Look through the records below, and whenever a line contains "groups", copy it.

[Entries taken from a collection]

^^^^^^^^

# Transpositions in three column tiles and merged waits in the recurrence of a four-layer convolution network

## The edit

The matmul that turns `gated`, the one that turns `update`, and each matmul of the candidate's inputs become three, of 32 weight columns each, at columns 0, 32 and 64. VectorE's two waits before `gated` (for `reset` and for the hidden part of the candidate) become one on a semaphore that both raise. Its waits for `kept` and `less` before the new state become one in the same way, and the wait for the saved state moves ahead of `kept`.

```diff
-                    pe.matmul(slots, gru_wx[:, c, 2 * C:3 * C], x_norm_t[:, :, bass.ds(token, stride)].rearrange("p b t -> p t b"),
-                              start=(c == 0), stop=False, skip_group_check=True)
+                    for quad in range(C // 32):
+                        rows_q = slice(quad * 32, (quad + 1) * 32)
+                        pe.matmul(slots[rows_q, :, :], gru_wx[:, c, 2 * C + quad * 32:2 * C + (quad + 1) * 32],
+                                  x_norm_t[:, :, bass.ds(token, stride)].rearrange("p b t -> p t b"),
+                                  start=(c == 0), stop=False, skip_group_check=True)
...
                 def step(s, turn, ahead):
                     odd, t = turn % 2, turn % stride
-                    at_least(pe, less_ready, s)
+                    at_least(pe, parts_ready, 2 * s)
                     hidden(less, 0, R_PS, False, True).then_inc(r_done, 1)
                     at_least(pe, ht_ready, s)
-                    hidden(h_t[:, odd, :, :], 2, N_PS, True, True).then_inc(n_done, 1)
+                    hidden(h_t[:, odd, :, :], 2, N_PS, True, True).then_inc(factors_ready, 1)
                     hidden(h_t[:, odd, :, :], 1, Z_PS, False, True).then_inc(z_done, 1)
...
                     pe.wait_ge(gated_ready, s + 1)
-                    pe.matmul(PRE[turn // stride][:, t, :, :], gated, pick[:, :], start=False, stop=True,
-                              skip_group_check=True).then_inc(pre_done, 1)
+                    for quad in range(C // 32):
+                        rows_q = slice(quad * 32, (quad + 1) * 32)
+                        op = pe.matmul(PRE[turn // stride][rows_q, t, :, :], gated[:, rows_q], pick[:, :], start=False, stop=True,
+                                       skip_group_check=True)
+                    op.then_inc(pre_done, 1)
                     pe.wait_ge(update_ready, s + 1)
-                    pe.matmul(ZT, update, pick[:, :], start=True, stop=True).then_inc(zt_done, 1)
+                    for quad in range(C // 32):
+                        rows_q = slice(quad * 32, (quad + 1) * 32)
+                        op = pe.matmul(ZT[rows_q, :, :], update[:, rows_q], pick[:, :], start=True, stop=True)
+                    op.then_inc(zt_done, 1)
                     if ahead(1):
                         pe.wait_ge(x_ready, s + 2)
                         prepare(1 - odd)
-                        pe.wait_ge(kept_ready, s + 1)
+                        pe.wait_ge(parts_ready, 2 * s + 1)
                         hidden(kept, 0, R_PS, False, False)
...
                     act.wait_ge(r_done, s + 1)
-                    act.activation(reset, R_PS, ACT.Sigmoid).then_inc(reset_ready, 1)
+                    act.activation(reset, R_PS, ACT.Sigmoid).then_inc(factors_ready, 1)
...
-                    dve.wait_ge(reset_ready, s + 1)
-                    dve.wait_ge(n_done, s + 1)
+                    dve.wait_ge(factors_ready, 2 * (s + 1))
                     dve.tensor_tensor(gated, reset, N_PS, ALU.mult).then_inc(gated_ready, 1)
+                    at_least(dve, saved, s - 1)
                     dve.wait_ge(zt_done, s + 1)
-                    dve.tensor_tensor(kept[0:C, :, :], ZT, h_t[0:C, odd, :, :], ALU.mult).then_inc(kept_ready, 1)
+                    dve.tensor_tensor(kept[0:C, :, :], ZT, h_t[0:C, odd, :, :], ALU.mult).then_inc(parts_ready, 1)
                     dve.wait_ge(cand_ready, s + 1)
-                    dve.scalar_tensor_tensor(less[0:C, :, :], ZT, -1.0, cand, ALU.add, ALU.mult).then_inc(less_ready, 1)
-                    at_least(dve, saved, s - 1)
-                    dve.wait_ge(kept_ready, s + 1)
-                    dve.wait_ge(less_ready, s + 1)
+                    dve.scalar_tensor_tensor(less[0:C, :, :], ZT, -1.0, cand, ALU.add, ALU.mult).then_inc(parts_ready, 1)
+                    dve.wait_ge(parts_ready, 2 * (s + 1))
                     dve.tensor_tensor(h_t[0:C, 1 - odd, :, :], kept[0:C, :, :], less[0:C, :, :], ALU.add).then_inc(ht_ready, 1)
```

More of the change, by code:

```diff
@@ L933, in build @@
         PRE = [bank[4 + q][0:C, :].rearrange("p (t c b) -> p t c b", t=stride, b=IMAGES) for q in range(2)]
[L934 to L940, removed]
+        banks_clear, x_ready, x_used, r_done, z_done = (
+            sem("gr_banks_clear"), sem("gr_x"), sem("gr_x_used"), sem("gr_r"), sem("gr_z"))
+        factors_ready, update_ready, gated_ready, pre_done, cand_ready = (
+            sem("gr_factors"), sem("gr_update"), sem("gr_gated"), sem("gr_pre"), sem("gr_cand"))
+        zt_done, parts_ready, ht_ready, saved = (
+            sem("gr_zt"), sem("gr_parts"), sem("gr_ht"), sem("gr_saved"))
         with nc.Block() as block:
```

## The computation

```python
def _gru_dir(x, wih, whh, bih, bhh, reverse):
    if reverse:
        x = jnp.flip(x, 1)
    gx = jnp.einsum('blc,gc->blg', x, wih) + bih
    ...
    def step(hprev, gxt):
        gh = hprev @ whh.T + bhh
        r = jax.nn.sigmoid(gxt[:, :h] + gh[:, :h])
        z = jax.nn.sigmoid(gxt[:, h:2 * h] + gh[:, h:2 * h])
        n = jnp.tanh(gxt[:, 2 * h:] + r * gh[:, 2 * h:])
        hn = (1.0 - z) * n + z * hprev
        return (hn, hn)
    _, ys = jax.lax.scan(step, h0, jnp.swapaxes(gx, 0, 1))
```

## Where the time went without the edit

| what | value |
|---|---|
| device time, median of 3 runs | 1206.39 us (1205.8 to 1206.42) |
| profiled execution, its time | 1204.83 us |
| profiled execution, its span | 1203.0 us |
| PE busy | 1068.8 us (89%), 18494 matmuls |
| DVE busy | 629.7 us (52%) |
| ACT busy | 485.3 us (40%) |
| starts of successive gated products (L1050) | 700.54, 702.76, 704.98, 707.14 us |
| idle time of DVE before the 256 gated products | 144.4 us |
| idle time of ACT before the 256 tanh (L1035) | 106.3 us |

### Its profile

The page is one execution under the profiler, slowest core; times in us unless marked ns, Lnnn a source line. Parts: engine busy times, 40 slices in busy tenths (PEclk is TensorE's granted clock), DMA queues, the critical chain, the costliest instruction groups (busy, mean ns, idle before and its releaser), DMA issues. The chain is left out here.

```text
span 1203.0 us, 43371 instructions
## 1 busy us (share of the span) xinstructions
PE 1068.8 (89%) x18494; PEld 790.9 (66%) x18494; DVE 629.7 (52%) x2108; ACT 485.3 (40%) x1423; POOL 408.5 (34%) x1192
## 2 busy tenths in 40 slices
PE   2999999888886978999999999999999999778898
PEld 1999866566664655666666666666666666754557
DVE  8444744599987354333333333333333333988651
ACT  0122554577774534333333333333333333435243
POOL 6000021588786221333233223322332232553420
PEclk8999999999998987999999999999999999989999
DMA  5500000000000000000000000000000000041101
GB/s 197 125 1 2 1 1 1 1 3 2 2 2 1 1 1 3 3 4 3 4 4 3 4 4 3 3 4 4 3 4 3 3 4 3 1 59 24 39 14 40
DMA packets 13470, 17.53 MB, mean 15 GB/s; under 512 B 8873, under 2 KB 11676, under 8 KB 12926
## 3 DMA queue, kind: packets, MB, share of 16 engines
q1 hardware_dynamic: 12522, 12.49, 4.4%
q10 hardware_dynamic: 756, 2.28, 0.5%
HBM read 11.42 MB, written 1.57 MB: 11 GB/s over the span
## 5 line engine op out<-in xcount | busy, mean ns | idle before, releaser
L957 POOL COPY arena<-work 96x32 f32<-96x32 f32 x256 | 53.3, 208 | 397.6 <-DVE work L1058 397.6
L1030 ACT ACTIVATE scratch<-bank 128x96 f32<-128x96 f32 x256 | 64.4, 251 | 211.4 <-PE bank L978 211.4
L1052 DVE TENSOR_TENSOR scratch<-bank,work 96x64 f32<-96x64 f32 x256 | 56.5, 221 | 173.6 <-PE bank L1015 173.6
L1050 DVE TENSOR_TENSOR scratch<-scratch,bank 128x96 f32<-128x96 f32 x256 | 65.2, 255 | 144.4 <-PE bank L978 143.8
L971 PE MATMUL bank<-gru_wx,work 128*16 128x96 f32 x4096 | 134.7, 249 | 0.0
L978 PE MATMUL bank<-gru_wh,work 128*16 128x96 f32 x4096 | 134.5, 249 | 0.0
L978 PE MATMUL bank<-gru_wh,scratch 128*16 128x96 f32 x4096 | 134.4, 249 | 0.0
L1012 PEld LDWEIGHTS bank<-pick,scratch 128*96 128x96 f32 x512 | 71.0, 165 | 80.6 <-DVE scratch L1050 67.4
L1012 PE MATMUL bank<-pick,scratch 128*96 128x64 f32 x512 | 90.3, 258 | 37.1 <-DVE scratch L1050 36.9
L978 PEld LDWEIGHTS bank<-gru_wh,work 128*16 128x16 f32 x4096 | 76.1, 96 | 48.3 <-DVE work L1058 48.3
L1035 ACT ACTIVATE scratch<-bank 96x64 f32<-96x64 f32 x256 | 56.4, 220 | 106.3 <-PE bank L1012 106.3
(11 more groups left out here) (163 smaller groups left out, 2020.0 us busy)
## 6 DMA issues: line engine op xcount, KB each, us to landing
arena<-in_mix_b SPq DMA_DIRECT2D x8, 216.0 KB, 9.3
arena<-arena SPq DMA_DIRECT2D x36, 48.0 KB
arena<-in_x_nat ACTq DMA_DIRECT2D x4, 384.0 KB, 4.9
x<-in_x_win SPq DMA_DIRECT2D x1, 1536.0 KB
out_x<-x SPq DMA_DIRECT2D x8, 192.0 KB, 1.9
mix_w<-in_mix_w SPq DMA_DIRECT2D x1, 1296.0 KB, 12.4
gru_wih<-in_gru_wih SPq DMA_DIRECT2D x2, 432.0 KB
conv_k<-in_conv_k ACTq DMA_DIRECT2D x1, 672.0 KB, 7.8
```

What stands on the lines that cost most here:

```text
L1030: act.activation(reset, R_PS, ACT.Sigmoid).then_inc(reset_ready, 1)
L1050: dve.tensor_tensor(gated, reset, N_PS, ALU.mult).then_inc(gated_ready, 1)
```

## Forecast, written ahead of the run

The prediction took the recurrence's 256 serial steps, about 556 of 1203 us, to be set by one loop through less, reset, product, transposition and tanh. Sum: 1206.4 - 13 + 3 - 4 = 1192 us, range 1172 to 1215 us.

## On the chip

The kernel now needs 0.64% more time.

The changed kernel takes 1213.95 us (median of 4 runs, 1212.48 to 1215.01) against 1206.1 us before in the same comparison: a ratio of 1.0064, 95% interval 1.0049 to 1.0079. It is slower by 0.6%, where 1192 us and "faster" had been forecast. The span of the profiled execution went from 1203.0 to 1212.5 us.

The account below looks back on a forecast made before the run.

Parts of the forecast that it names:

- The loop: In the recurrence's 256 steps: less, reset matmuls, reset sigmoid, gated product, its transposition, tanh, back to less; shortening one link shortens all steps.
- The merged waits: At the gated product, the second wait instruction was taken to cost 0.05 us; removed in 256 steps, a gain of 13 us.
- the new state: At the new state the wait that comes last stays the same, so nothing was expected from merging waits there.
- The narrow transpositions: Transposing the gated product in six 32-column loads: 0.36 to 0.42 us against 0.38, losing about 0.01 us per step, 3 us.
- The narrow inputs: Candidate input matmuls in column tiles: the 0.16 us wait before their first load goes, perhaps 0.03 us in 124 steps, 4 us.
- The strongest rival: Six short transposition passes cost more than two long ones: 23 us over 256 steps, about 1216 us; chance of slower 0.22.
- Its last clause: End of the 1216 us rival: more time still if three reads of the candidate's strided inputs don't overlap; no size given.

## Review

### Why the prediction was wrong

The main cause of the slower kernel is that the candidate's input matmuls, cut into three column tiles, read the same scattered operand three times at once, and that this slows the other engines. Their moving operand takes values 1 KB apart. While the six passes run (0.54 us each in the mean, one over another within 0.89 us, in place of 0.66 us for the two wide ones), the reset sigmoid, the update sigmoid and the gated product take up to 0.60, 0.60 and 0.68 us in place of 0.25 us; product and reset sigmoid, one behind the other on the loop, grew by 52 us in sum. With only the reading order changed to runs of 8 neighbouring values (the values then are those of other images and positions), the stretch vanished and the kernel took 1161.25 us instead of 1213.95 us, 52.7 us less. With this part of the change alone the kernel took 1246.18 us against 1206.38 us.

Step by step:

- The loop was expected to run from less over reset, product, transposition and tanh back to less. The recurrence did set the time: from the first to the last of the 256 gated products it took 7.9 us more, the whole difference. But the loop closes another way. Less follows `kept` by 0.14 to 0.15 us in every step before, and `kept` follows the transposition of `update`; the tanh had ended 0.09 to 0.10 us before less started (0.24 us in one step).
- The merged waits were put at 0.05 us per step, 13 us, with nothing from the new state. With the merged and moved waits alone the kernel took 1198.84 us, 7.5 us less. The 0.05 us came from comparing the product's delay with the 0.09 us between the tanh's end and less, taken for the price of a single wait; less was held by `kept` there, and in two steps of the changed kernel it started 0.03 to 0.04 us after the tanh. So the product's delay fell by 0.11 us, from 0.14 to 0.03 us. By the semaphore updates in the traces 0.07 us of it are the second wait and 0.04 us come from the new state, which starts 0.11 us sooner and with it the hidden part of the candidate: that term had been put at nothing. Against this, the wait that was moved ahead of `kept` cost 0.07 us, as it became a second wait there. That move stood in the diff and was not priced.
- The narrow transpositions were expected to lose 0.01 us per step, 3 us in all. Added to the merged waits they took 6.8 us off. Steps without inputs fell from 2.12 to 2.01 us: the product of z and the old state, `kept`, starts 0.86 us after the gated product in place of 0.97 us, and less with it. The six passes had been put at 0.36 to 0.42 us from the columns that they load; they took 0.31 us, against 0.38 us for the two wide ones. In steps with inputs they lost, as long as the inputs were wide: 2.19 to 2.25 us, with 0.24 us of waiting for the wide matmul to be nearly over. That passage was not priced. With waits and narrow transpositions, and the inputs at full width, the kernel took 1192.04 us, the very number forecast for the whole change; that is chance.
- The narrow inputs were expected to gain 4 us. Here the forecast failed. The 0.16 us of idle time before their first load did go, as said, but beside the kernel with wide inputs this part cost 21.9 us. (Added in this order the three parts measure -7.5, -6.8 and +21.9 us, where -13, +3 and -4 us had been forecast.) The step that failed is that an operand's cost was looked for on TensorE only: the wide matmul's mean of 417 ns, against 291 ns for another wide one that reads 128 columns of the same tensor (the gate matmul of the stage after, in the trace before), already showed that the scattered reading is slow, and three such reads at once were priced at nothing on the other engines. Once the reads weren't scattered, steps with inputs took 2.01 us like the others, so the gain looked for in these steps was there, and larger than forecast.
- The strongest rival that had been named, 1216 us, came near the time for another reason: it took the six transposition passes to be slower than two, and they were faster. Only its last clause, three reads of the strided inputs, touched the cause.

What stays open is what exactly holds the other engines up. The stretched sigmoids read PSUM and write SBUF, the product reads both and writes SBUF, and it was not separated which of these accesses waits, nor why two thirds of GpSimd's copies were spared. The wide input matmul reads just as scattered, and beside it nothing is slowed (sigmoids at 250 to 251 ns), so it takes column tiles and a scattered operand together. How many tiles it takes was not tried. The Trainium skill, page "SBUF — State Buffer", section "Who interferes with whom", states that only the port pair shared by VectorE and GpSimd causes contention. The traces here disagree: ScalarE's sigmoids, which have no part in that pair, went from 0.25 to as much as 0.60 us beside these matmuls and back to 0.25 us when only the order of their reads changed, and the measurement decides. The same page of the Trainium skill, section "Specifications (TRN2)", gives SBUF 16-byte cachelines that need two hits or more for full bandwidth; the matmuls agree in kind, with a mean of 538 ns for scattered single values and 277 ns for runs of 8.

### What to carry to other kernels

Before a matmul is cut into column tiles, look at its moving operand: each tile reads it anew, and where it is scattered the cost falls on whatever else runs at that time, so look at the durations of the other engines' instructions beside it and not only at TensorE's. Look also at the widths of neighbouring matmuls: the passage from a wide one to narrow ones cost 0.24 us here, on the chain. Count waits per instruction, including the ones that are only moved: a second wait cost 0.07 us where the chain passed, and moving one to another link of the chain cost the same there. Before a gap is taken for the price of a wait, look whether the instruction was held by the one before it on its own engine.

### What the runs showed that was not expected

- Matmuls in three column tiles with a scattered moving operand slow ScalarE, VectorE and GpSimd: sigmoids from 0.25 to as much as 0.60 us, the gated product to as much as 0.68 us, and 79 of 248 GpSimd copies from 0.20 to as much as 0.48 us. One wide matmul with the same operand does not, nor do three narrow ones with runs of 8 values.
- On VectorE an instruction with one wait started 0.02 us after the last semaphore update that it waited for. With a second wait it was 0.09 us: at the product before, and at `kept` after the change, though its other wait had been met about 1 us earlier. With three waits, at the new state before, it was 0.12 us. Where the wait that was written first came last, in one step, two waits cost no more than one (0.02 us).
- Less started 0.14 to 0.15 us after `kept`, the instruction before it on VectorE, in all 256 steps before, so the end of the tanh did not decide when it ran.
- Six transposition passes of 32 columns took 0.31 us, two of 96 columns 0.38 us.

^^^^^^^^

## Expected answer
The page is one execution under the profiler, slowest core; times in us unless marked ns, Lnnn a source line. Parts: engine busy times, 40 slices in busy tenths (PEclk is TensorE's granted clock), DMA queues, the critical chain, the costliest instruction groups (busy, mean ns, idle before and its releaser), DMA issues. The chain is left out here.
(11 more groups left out here) (163 smaller groups left out, 2020.0 us busy)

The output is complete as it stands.